1. Compaq is considering changing the command
“Press Any Key” to Press
Return Key” because of the flood of calls asking where the “Any” key
is.

2. AST technical support had a caller complaining that her mouse was
hard to
control with the dust cover on. The cover turned out to be the plastic bag
the mouse was packaged in.

3. Another AST customer was asked to send a copy of her defective
diskettes.
A few days later a letter arrived from the customer along with photocopies
of the floppies.

4. A Dell technician advised his customer to put his troubled floppy
back in
the drive and close the door. The customer asked the tech to hold on and
was heard putting the phone down, getting up and crossing the room to close
the door to his room.

5. Another Dell customer called to say he couldn’t get his computer
to fax
anything. After 40 minutes of trouble-shooting, the technician discovered
the man was trying to fax a piece of paper by holding it in front of the
monitor screen and hitting the “send” key.

6. Yet another Dell customer called to complain that his keyboard
no longer
worked. He had cleaned it by filling up his tub with soap and water and
soaking the keyboard for a day, then removing all the keys and washing them
individually.

7. A Dell technician received a call from a customer who was enraged
because
his computer had told him he was “bad and an invalid.” The tech explained
that the computer’s “bad command” and “invalid” responses shouldn’t be
taken
personally.

8. A confused caller to IBM was having troubles printing documents.
He told
the technician that the computer had said it “couldn’t find printer.” The
user had also tried turning the computer screen to face the printer but
that
his computer still couldn’t “see” the printer.

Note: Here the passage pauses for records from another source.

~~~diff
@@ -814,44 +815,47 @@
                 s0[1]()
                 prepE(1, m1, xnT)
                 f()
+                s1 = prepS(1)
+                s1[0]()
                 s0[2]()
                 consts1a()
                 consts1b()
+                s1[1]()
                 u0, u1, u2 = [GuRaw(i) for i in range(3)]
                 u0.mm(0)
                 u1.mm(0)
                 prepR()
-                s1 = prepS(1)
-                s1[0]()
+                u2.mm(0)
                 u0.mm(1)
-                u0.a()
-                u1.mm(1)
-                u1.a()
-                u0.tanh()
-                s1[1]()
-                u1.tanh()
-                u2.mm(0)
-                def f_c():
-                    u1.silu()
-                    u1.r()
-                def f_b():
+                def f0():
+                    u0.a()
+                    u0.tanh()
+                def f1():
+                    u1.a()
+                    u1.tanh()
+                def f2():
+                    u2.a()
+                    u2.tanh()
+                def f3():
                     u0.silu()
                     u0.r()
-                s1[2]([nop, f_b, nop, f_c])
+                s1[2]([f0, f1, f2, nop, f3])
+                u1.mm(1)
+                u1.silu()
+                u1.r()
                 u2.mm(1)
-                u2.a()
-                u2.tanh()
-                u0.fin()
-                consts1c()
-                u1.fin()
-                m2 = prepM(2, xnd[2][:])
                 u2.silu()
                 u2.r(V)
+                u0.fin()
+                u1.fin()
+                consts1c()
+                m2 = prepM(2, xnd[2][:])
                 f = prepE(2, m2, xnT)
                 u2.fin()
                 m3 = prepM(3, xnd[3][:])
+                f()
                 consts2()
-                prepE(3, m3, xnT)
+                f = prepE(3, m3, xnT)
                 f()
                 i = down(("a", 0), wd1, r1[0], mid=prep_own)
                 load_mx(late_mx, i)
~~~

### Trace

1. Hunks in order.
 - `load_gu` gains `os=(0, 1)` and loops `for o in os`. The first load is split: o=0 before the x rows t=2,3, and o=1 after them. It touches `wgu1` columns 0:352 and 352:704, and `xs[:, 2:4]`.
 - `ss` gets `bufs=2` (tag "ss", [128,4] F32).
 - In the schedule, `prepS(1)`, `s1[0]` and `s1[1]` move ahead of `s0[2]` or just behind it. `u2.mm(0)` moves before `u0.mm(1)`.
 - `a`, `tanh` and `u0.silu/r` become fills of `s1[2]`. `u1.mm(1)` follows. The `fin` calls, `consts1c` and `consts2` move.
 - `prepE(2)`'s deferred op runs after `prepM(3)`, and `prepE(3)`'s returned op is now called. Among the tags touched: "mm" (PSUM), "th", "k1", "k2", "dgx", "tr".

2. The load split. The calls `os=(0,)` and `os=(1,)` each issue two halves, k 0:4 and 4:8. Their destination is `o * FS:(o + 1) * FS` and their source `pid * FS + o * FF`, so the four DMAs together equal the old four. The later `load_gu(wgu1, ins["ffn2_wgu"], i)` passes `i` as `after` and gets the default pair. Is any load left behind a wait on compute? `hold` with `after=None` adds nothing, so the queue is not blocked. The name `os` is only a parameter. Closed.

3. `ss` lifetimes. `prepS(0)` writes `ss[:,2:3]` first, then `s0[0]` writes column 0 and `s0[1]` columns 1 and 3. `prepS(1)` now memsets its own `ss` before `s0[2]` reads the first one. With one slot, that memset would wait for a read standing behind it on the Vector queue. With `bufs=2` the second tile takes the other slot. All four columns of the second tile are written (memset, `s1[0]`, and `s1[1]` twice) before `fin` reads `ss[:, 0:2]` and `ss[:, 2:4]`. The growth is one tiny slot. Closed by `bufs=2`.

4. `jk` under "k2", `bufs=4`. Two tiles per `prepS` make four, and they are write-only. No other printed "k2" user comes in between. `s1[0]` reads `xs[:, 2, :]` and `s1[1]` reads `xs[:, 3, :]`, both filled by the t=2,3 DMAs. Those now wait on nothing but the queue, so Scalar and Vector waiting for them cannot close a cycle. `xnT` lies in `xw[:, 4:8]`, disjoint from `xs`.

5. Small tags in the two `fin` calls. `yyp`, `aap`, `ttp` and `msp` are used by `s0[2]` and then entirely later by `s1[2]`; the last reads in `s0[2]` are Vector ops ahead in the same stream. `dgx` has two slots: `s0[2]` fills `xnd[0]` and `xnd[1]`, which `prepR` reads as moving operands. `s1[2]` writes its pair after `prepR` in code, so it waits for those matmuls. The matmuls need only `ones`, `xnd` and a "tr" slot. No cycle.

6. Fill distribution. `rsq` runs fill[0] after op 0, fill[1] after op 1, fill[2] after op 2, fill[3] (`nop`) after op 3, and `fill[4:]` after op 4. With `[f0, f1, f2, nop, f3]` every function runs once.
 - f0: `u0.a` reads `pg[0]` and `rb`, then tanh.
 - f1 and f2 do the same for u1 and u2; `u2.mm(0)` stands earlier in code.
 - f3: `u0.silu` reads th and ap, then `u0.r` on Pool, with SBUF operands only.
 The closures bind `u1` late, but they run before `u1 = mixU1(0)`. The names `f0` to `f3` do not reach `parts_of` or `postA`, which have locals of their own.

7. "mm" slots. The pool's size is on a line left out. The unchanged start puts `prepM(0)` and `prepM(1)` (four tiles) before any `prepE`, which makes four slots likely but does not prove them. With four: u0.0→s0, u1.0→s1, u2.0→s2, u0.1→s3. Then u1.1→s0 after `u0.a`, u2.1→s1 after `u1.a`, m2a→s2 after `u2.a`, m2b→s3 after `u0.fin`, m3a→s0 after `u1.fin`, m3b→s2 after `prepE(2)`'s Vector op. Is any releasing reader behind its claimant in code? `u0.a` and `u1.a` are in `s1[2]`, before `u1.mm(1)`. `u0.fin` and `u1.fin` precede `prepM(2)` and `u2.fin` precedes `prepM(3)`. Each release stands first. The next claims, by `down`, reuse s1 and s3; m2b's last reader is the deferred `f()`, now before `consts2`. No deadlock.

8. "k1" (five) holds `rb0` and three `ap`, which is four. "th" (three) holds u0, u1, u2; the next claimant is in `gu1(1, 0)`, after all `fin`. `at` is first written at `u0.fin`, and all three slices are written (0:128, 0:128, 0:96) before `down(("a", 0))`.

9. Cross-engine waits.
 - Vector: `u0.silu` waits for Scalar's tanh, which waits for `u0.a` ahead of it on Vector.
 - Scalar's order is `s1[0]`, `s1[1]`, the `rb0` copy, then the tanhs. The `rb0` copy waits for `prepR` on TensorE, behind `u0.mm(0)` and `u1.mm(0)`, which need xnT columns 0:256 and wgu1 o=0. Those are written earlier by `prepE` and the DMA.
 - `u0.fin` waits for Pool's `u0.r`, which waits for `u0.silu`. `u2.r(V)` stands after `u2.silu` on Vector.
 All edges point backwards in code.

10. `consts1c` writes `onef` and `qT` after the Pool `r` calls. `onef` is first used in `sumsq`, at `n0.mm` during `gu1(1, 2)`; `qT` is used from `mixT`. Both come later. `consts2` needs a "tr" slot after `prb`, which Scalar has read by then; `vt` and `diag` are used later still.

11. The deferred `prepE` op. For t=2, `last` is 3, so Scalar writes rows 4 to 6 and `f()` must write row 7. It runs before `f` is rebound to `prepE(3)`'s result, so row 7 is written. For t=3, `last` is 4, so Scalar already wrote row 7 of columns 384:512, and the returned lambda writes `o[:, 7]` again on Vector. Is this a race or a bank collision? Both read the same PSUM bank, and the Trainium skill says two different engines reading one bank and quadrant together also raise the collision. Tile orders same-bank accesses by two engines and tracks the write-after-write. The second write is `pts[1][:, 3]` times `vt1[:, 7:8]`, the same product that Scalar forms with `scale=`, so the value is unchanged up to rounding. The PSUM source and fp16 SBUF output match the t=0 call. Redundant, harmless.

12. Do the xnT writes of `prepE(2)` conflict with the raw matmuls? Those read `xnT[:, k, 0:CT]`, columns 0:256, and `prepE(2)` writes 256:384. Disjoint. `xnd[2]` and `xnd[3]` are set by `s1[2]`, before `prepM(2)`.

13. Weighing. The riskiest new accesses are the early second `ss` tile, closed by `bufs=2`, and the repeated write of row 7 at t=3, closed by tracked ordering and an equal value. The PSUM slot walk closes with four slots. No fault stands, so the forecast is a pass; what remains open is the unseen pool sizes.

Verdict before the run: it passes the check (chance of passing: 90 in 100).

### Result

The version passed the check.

9. An exasperated caller to Dell Computer Tech Support couldn’t get
her new
Dell Computer to turn on. After ensuring the computer was plugged in, the
technician asked her what happened when she pushed the power button. Her
response, “I pushed and pushed on this foot pedal and nothing happens. “
The “foot pedal” turned out to be the computer’s
mouse.

10. Another customer called Compaq tech support to say her brand-new
computer wouldn’t work. She said she unpacked the unit, plugged it in and
sat there for 20 minutes waiting for something to happen. When asked what
happened when she pressed the power switch, she asked, “What power
switch?”

11. Another IBM customer had troubles installing software and rang
for
support. “I put in the first disk, and that was OK. It said to put in the
second disk, and had some problems with the disk. When it said to put in
the third disk, I couldn’t even fit it in…” The user hadn’t realized
that
“Insert Disk 2” meant to remove Disk 1 first.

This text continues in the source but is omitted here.